[Opening Extracted information section]
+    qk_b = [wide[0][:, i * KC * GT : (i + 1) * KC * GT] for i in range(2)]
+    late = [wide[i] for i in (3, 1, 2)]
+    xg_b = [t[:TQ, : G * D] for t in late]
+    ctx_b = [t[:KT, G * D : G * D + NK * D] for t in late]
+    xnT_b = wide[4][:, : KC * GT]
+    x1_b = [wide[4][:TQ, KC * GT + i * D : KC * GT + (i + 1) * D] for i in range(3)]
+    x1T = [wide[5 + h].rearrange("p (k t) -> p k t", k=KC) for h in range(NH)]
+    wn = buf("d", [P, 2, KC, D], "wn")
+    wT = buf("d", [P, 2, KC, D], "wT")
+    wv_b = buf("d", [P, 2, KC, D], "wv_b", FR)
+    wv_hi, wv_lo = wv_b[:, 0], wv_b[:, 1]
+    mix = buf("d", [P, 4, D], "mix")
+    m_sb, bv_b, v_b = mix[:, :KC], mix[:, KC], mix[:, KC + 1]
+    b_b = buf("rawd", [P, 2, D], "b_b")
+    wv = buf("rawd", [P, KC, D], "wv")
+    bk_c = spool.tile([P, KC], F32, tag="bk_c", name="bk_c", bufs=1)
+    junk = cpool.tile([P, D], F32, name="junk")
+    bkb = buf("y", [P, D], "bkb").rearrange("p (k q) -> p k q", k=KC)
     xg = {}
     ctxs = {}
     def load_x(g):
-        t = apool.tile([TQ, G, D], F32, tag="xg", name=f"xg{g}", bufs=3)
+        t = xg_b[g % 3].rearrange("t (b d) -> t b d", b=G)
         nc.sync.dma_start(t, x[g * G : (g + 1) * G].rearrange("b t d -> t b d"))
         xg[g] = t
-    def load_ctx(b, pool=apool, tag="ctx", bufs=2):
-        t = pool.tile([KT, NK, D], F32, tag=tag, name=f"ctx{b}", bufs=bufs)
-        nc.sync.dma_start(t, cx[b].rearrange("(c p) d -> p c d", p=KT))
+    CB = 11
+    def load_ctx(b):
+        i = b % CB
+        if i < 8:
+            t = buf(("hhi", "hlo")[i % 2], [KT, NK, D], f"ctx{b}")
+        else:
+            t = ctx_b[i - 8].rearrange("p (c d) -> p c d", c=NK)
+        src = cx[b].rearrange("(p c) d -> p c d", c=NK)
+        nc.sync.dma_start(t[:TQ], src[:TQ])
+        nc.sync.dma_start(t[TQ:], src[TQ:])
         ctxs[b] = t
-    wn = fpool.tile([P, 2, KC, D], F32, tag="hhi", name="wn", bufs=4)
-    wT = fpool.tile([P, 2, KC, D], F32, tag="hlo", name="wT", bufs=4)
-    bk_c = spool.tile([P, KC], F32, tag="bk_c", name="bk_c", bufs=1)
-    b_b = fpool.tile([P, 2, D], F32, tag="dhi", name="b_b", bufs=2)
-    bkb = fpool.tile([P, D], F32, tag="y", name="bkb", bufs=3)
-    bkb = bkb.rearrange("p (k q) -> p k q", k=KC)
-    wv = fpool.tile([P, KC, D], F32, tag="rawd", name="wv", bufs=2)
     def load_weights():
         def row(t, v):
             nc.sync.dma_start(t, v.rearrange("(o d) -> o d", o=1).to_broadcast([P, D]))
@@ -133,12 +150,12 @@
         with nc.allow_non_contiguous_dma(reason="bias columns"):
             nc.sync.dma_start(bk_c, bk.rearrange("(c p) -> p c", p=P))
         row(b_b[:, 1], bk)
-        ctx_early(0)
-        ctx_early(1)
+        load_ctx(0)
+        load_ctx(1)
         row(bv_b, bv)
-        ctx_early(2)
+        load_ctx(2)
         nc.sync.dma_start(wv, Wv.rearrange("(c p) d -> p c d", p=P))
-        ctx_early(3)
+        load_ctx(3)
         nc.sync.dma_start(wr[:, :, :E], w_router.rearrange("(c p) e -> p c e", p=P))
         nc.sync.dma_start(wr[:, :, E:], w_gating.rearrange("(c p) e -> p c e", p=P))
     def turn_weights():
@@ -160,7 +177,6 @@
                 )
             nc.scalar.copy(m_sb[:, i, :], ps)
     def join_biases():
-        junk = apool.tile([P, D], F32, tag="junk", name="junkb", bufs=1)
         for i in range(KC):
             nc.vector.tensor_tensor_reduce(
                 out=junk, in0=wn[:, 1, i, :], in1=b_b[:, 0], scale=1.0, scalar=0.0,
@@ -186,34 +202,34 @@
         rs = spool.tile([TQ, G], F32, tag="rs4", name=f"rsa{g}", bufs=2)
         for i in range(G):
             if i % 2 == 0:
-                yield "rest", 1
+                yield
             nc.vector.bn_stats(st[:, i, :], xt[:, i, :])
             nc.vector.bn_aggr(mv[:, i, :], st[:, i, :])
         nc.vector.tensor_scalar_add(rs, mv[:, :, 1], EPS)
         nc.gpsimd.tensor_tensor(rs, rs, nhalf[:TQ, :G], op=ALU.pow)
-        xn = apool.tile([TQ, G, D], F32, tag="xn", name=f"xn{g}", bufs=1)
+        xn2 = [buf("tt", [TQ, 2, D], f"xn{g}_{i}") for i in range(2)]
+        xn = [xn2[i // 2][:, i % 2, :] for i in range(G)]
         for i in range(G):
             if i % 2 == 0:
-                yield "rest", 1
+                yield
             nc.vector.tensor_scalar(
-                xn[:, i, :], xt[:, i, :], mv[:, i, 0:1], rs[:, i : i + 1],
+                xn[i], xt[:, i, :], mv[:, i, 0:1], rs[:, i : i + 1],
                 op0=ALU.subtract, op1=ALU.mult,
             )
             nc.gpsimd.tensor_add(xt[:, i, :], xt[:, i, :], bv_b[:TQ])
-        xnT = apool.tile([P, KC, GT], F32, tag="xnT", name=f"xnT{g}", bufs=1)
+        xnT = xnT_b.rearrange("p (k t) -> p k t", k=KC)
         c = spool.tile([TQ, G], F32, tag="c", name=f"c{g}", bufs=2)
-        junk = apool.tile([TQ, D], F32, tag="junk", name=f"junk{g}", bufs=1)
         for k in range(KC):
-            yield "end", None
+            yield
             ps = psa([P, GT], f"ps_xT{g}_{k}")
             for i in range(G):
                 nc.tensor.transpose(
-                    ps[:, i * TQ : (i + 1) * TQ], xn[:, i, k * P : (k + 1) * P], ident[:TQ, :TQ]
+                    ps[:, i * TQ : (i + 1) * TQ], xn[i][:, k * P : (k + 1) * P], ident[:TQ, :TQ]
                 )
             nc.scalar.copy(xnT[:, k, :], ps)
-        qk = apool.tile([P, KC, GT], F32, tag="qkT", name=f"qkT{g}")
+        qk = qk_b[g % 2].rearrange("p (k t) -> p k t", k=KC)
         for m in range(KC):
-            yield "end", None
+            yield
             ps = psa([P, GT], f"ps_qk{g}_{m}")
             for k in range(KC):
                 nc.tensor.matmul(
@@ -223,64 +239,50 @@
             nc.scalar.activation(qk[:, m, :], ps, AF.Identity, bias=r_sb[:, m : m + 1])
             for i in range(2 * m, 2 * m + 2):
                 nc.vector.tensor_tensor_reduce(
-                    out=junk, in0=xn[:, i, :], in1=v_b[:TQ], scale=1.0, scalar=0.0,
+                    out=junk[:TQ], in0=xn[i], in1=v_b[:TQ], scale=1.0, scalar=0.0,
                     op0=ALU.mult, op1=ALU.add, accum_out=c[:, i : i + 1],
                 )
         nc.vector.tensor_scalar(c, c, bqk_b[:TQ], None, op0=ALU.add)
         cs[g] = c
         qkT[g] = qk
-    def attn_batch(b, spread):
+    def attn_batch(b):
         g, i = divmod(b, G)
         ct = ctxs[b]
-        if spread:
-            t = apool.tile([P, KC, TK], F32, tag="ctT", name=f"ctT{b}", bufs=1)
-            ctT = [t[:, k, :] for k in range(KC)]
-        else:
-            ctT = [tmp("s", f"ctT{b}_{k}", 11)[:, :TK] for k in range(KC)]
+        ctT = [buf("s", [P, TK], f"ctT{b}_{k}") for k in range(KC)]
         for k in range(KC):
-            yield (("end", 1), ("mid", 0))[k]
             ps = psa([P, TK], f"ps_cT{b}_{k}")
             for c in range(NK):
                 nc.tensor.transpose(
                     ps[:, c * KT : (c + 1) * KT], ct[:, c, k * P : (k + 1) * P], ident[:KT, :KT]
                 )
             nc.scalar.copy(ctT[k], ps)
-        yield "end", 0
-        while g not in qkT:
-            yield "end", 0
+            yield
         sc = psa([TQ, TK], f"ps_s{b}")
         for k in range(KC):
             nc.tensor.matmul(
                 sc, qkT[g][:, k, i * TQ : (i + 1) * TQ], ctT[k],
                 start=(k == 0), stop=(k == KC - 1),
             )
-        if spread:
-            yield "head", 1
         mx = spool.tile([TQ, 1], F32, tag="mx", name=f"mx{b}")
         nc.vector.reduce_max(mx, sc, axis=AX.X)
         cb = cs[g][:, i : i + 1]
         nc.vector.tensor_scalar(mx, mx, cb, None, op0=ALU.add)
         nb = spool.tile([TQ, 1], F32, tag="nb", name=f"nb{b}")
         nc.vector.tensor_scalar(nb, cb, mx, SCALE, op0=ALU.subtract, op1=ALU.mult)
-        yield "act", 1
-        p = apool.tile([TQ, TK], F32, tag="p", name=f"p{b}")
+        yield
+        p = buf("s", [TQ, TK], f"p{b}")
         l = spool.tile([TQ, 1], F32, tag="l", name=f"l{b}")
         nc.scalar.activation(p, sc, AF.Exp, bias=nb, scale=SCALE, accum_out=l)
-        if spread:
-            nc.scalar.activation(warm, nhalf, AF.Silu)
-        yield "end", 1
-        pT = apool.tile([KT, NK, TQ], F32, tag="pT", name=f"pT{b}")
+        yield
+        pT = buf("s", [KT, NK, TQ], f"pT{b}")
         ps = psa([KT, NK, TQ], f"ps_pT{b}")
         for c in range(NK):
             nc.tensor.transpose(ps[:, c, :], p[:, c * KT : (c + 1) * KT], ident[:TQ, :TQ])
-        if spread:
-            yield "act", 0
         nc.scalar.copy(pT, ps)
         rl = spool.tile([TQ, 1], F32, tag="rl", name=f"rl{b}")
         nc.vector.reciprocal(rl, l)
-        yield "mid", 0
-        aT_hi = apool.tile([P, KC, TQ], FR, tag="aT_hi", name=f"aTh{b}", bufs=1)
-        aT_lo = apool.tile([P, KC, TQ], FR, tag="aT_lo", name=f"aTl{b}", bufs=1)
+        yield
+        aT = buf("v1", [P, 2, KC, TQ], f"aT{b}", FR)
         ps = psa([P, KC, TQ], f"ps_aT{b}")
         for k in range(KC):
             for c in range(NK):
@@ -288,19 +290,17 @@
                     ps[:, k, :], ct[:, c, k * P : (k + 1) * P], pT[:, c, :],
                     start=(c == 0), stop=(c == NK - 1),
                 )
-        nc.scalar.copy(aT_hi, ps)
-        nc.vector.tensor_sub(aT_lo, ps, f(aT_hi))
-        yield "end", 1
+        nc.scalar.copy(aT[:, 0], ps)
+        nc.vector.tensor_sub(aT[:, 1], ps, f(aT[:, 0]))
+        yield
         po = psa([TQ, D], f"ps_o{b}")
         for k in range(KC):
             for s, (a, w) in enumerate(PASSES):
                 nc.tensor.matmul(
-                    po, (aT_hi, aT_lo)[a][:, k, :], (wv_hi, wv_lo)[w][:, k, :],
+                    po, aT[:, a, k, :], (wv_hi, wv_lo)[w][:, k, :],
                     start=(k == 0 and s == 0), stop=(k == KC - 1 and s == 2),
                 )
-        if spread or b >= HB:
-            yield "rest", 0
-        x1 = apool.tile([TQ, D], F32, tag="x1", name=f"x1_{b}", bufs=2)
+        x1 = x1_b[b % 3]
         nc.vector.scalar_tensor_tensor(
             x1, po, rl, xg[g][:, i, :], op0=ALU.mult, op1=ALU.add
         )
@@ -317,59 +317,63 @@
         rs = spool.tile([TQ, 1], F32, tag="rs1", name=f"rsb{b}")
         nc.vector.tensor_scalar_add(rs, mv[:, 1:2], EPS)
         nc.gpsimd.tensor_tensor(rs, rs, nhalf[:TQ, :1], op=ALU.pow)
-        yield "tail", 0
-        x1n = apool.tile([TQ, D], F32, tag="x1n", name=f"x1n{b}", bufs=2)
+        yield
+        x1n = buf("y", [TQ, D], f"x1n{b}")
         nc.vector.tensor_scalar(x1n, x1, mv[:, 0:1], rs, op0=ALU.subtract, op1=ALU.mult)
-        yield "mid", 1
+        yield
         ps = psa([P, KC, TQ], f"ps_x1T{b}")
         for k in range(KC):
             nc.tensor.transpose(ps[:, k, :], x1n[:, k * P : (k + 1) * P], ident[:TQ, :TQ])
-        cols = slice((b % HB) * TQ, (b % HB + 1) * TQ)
[Closing Extracted information section]
*Try it*
Using the listing above, return all lines where the word "stop" occurs.

*Task result*
                 start=(k == 0), stop=(k == KC - 1),
                     start=(c == 0), stop=(c == NK - 1),
                     start=(k == 0 and s == 0), stop=(k == KC - 1 and s == 2),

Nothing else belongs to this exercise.